Advice NI welcomes the opportunity to respond to the Insolvency Service proposed legislation amendment to address the problem that allowing undischarged bankrupts to operate accounts could potentially expose banks to claims by trustees in bankruptcy. Section 1 includes background information on Advice NI and a general overview. Section 2 then highlights our response to the consultation.

Section 1: Background & Overview

Advice NI is a membership organisation which exists to provide leadership, representation and support for independent advice organisations to facilitate the delivery of high quality, sustainable advice services. Advice NI provides its members with the capacity and tools to ensure the delivery of effective advice services. This includes: advice and information management systems, funding and planning, quality assurance support, NVQs in advice and guidance, social policy co-ordination and ICT development. Membership of Advice NI is normally for organisations that provide significant advice and information services to the public. Advice NI has 68 member organisations operating throughout Northern Ireland, providing information and advocacy services to approximately 150,000 people each year and dealing with over 272,000 enquiries on an extensive range of matters including: debt, social security, housing, consumers and employment issues. We also deliver advice services directly (face to face, helpline, text and online) including HMRC Tax and Benefits Project, Beat the Recession project (a partnership across the advice sector in NI) and Debt Action NI.

Presently Advice NI manages the Department of Enterprise Trade and Investment’s money and debt advice programme. Debt Action NI has been operating since 2009. Since then the project has helped nearly 13,000 people deal with almost £215 million in debt.  Over 7,500 of these clients and nearly £114.5 million of debt were dealt with by the new integrated Debt Action NI service which has been operating across NI since August 2012. The new service offers a number of access points and integrates telephone, face to face and web based advice services. Our professionally trained money and debt advisers provide holistic advice and options to our clients. Since August 2012 we have advised 237 clients on bankruptcy. For further information, please visit or


Advice NI is committed to quality standards internally and across our membership.

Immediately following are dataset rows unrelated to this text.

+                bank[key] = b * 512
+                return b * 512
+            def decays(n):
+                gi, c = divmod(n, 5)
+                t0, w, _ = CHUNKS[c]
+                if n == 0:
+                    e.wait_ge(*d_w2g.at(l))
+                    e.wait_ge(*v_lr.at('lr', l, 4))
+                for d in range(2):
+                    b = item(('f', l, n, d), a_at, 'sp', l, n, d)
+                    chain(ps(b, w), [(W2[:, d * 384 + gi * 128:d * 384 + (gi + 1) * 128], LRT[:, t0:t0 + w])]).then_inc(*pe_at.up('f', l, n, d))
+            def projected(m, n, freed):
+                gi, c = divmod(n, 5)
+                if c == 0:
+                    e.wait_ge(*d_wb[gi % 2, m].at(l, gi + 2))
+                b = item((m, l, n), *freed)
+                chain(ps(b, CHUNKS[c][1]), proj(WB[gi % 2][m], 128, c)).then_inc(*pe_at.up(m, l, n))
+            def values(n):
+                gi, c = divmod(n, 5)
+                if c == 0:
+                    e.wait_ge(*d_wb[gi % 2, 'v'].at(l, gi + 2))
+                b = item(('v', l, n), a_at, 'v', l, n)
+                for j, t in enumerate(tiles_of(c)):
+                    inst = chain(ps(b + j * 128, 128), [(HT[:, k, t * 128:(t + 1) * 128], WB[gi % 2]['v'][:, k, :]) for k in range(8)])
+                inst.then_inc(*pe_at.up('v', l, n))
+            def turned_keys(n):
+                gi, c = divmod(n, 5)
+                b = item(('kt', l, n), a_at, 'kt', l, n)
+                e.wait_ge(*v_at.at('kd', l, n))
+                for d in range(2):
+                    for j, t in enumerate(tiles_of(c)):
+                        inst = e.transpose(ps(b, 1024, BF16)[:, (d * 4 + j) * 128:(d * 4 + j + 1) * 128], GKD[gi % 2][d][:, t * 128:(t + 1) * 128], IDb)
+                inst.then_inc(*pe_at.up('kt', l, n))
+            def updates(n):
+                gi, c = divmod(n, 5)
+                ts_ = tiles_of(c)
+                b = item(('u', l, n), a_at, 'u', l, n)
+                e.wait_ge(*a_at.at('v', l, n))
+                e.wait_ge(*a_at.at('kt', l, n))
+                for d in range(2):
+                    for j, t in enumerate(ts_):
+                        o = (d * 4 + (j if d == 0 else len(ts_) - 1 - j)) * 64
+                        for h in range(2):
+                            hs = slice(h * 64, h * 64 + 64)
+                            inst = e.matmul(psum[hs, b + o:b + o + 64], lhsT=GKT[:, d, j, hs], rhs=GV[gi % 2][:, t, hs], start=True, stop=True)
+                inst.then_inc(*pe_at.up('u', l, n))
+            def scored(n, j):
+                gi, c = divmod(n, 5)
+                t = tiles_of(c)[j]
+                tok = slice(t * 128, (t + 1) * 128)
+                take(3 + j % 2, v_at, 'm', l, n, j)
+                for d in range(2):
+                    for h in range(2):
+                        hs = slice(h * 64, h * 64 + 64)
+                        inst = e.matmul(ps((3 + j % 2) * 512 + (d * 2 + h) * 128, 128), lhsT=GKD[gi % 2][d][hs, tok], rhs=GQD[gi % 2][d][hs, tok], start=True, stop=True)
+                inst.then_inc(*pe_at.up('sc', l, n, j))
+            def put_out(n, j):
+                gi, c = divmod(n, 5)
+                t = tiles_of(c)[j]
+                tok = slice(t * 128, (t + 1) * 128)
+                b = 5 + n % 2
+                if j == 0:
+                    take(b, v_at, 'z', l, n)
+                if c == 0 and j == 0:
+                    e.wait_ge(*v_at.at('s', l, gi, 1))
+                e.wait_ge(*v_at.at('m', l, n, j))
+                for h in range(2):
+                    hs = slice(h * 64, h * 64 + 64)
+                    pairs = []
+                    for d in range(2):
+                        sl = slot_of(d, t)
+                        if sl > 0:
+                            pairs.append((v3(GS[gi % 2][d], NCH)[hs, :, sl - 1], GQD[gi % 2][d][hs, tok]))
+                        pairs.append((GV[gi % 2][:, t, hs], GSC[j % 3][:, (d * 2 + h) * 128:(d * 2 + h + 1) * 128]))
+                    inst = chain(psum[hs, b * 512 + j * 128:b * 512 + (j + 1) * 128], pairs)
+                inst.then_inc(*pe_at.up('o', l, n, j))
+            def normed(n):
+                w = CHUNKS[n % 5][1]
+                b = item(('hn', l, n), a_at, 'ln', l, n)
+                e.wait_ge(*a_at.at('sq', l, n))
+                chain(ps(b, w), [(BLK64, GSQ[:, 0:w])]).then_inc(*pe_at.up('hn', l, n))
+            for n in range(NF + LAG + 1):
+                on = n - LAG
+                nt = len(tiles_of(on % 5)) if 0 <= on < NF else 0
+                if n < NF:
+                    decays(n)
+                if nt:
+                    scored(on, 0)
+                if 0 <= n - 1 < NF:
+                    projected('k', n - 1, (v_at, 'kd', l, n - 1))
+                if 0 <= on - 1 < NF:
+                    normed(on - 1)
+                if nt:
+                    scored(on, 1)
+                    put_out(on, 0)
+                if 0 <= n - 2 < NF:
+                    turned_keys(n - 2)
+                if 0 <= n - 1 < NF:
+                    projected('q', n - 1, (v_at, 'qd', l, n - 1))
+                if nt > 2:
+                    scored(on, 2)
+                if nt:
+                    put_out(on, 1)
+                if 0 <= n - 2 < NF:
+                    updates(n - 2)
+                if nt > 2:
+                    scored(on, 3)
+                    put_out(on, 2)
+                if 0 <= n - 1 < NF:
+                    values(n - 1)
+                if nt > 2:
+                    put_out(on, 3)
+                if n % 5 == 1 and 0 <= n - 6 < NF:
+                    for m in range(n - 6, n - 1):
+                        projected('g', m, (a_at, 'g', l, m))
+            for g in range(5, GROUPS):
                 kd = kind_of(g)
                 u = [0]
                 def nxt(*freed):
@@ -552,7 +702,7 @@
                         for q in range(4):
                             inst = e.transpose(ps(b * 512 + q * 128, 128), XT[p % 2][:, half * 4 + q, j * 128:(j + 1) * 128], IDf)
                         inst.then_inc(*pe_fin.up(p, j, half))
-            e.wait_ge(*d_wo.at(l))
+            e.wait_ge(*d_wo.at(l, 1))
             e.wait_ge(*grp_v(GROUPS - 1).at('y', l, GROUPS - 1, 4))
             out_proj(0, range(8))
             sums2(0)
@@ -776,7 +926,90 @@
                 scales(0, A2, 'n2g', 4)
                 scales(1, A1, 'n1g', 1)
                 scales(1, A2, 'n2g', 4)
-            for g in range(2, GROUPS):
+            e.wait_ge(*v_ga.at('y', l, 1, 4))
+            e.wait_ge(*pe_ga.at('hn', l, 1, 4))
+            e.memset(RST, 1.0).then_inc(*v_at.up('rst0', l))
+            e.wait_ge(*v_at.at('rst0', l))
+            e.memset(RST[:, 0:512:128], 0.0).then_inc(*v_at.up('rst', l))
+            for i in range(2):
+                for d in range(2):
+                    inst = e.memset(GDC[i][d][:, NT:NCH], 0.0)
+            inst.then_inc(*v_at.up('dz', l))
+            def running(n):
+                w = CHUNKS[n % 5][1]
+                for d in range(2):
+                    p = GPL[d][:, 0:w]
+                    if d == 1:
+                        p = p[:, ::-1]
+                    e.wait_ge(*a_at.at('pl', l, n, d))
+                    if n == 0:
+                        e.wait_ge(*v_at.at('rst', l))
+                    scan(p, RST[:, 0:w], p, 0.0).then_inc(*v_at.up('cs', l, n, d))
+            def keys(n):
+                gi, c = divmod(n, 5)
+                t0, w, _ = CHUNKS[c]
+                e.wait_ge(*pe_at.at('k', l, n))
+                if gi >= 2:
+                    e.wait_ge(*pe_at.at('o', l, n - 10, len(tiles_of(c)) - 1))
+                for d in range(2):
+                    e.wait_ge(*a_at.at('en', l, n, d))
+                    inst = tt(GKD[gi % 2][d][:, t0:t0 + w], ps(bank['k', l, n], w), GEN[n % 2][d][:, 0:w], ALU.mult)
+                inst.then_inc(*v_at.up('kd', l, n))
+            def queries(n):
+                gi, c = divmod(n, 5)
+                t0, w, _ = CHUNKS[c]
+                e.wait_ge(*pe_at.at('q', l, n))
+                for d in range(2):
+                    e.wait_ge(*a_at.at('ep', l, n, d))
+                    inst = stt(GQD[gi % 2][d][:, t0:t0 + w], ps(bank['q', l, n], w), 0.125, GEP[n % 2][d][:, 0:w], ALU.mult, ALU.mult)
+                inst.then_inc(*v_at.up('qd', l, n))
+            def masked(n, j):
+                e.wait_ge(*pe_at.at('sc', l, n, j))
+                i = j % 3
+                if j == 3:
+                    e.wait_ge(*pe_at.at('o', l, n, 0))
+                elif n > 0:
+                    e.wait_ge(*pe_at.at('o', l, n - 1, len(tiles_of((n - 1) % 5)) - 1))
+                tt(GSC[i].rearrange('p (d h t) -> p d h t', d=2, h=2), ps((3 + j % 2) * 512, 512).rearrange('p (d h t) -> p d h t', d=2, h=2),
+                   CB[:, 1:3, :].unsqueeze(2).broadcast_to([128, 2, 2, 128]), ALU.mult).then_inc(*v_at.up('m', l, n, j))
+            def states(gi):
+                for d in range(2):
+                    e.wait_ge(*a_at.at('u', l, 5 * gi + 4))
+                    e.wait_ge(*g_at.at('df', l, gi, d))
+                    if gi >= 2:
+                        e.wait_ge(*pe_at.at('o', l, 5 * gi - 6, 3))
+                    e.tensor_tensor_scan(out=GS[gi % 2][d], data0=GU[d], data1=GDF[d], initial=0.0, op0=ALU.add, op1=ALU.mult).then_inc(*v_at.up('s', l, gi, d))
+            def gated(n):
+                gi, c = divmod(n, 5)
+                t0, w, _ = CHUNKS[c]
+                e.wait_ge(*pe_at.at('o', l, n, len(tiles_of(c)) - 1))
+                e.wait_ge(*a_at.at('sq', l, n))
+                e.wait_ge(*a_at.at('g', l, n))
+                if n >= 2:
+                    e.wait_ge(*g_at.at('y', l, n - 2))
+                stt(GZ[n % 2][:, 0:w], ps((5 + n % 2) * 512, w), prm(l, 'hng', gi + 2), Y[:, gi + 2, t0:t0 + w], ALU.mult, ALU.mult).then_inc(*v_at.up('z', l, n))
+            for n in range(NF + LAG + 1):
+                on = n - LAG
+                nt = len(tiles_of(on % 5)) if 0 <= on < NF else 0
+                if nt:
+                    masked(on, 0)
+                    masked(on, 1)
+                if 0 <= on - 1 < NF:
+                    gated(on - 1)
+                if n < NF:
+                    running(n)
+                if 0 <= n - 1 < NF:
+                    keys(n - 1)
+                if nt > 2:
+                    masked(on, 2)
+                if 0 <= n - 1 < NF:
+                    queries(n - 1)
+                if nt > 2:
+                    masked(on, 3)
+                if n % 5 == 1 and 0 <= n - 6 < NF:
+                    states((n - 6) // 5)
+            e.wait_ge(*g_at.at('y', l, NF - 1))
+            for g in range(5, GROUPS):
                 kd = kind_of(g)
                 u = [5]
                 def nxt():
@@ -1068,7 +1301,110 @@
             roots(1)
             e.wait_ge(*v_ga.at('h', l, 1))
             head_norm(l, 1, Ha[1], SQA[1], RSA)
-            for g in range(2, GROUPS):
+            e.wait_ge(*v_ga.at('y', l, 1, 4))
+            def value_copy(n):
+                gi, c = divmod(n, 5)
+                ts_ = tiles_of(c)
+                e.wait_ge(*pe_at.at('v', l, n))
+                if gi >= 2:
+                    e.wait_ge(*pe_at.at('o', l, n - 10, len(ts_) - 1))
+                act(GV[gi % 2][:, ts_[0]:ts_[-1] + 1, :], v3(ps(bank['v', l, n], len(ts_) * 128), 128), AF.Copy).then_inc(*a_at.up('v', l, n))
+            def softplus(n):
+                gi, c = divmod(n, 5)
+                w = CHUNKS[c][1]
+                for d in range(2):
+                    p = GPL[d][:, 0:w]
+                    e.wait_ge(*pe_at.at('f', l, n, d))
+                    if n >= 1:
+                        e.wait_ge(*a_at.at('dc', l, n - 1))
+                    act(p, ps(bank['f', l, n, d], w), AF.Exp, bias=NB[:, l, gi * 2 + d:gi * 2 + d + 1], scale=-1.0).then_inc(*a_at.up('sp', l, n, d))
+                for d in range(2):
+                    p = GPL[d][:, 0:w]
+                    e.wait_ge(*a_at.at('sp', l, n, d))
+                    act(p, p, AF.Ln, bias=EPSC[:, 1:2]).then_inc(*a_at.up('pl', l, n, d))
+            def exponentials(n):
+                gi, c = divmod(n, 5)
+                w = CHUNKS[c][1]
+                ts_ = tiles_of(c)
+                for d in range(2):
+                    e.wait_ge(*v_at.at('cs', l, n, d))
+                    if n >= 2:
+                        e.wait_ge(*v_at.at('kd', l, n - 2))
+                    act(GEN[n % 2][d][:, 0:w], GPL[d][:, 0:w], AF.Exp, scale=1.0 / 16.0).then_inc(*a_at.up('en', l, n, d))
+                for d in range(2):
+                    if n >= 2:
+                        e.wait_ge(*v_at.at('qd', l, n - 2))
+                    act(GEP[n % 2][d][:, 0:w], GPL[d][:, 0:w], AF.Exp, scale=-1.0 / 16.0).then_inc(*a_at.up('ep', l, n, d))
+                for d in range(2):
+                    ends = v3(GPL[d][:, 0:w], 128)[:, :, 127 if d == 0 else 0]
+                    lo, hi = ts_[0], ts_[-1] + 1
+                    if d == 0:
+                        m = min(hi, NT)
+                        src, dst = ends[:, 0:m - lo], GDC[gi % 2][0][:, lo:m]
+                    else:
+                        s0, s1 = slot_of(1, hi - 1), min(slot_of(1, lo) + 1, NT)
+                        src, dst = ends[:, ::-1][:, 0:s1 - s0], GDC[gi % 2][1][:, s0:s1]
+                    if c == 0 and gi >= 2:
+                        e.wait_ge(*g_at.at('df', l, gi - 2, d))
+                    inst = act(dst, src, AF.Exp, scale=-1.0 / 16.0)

Advice NI has Investors in People (IiP) silver status. Our physical building and network infrastructure which hosts the Advice Pro case-recording system complies with Information Security Code ISO 27001.

Also, we are a

  • Member of the Money Advice Trust Partnership
  • Member of the Institute of Money Advisers (IMA)
  • DRO Competent Authority
  • a holder of the OFT Consumer Credit License

Section 2: Response to Consultation

Advice NI is in favour of the new proposed changes that intend to increase access and availability of bank accounts to undischarged bankrupts. We welcome this proposed change in legislation and firmly believe without it, the people of Northern Ireland would be disadvantaged compared to our counterparts in England and Wales. Doing nothing would mean the threat will remain of a potential retrospective claim from a trustee. We believe the more work undertaken to remove such barriers is positive for the customer, society and the economy. According to government statistics, only 87% of households in Northern Ireland access bank accounts. This is the lowest percentage across the UK. The only bank currently offering a basic bank account to bankrupts in Northern Ireland is Barclays. Barclays have 9 branches in Northern Ireland located in 8 council areas – Belfast (X2), Ards, Bangor, Lisburn, Ballymena, Portadown, Newry and L/Derry. This limits access to over two thirds of people living in Northern Ireland with many having to travel several miles to a branch in order to open an account. According to the Department of Enterprise, Trade and Investment, 45% of the population live in rural areas and access to public transport may be limited. Advice NI does recognise that once this barrier is overcome a person can use the post office to access their money. However, the lack of access and choice of basic account providers is disadvantageous to the vast majority living in Northern Ireland. In 2012, the Organisation for Economic Cooperation and Development’s (OECD) International Survey of Adult Skills (ISAS) for Northern Ireland indicated 18% of adults had low levels of literacy skills. This only compounds the issue of trying to access online information and application forms.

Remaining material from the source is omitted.